À peine nommé à Matignon, François Bayrou a déjà dû affronter sa première crise. L'agence de notation Moody's, qui mesure le risque de non-remboursement d'un emprunteur, a dégradé la note financière de la France, passant de «Aa2» à «Aa3».
« Nous prévoyons que les finances publiques de la France seront considérablement plus faibles au cours des trois prochaines années», explique Moody’s, soulignant « la fragmentation politique » du pays.
La sanction de l'agence de notation rejoint celle des deux autres grandes agences, Standard & Poor's (S&P) et Fitch. Elle intervient donc après la censure du gouvernement de Michel Barnier et du budget 2025, censé faire économiser 60 milliards d'euros à la France. Cette décision aggravera-t-elle la crise politique ?
Alors que Bercy ne semblait pas s’attendre à une nouvelle dégradation aussi rapide, le ministre des finances démissionnaire, Antoine Armand, a dit, dans un message sur X, « prendre acte » de la nouvelle note annoncée par Moody’s. Selon lui, « l’agence a mis en avant les récents développements parlementaires et l’incertitude actuelle qui en découle sur l’amélioration de nos finances publiques ».
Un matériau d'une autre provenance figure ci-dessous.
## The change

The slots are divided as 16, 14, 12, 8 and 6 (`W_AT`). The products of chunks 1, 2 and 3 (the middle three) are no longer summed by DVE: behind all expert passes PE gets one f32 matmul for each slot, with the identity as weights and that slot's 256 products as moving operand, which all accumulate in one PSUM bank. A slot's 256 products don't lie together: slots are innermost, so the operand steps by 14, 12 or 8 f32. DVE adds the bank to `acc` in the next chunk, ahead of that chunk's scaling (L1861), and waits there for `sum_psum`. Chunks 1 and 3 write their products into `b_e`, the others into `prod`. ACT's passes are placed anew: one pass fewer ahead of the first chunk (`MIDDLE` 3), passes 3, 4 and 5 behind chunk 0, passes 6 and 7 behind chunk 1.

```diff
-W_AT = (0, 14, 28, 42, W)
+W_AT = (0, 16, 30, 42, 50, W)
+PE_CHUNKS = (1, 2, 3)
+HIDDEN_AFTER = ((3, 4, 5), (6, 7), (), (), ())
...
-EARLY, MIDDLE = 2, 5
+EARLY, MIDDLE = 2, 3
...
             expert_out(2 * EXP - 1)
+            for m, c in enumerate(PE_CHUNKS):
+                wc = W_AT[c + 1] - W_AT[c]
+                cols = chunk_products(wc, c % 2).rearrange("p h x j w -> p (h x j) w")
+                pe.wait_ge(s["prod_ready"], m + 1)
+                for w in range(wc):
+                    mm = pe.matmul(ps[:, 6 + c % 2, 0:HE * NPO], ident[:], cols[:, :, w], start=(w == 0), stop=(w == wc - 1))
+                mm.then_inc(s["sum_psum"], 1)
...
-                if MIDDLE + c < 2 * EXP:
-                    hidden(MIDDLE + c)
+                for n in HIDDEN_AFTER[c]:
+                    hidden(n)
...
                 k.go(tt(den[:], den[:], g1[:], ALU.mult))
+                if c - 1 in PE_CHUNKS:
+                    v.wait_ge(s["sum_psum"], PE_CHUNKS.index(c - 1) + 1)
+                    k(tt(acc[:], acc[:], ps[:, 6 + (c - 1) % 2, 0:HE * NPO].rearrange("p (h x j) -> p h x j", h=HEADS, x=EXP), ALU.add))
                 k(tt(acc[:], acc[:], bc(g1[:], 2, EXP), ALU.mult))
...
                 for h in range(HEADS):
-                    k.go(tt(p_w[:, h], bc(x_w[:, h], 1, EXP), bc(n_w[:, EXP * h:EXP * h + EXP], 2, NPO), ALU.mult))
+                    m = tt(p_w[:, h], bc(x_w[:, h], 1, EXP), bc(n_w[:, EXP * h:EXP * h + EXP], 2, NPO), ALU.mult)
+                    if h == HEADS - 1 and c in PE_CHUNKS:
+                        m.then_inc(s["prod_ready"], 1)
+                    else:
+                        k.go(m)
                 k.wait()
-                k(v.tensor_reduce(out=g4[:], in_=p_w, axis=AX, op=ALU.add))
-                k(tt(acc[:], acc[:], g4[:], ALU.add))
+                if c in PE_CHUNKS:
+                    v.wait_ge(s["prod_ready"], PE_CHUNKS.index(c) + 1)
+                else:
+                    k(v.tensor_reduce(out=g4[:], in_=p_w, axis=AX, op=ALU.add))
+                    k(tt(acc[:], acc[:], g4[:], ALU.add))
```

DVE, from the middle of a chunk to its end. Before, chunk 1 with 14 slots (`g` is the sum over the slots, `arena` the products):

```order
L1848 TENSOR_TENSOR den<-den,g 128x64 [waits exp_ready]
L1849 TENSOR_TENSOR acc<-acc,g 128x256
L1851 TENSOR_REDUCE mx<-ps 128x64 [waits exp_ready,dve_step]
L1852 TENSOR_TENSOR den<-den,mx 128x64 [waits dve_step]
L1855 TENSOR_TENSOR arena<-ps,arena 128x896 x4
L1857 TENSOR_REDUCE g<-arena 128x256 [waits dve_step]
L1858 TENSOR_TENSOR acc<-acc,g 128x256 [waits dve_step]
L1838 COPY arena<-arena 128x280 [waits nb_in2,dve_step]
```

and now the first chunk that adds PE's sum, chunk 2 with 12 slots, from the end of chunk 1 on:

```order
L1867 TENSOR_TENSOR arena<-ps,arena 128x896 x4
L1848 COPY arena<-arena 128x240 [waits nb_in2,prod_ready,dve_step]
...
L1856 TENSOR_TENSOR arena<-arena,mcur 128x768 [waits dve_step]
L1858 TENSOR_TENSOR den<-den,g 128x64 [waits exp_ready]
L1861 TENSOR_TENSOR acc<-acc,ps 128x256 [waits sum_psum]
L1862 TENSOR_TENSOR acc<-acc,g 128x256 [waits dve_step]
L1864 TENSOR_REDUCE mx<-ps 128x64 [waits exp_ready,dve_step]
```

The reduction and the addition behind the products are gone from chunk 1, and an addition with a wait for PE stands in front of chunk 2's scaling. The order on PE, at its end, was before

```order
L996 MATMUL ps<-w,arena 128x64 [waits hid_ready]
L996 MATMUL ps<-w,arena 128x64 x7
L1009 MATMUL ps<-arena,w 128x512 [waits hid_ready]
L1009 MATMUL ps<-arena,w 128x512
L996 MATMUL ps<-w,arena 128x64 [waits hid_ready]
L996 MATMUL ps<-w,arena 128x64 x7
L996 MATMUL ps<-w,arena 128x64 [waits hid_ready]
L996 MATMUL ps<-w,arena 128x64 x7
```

Alors que le gouvernement Barnier misait sur un déficit public de 6,1 % du PIB cette année, et avait construit ses textes budgétaires sur la base d’un déficit public de 5 % en 2025, pour revenir sous la limite des 3 % tolérée par Bruxelles en 2029, Moody’s n’y croit pas. L’agence de notation anticipe un déficit public stagnant à 6,3 % du PIB en 2025, et toujours à 5,2 % en 2027. Ainsi, au lieu de se réduire, la dette publique passerait de 113,3 % du PIB en 2024 à environ 120 % en 2027.
« Si la capacité d’endettement est depuis longtemps un atout relatif de la France en matière de crédit, cet atout s’érode par rapport à ses pairs bénéficiant d’une note similaire », observe Moody’s.
Michel Barnier et François Bayrou ont en effet montré une forte attention à ces questions lors de leur passation de pouvoir, vendredi après-midi. Le désormais ancien chef du gouvernement a voulu transmettre un message solennel : « On aurait tort d’oublier le déficit et la dette (…) faute de quoi ils se rappelleront brutalement à nous tous ».
« Nul plus que moi ne connaît la difficulté de la situation », lui a répondu M. Bayrou, rappelant avoir « pris des risques inconsidérés dans [sa] vie politique pour poser la question de la dette et des déficits », faisant référence à des élections, y compris présidentielles, auxquelles il se présentait. « Et tout le monde disait : “Il est complètement fou, on ne fait pas une campagne sur la dette” », a-t-il rappelé.
Jugeant qu’il s’agit d’un problème à la fois financier mais aussi « moral », avec le poids que la dette fait peser sur les enfants, le nouveau Premier ministre a promis que, devant cette situation « héritée de décennies entières », il aurait pour « ligne de conduite » de « ne rien cacher, de ne rien négliger et de ne rien laisser de côté ».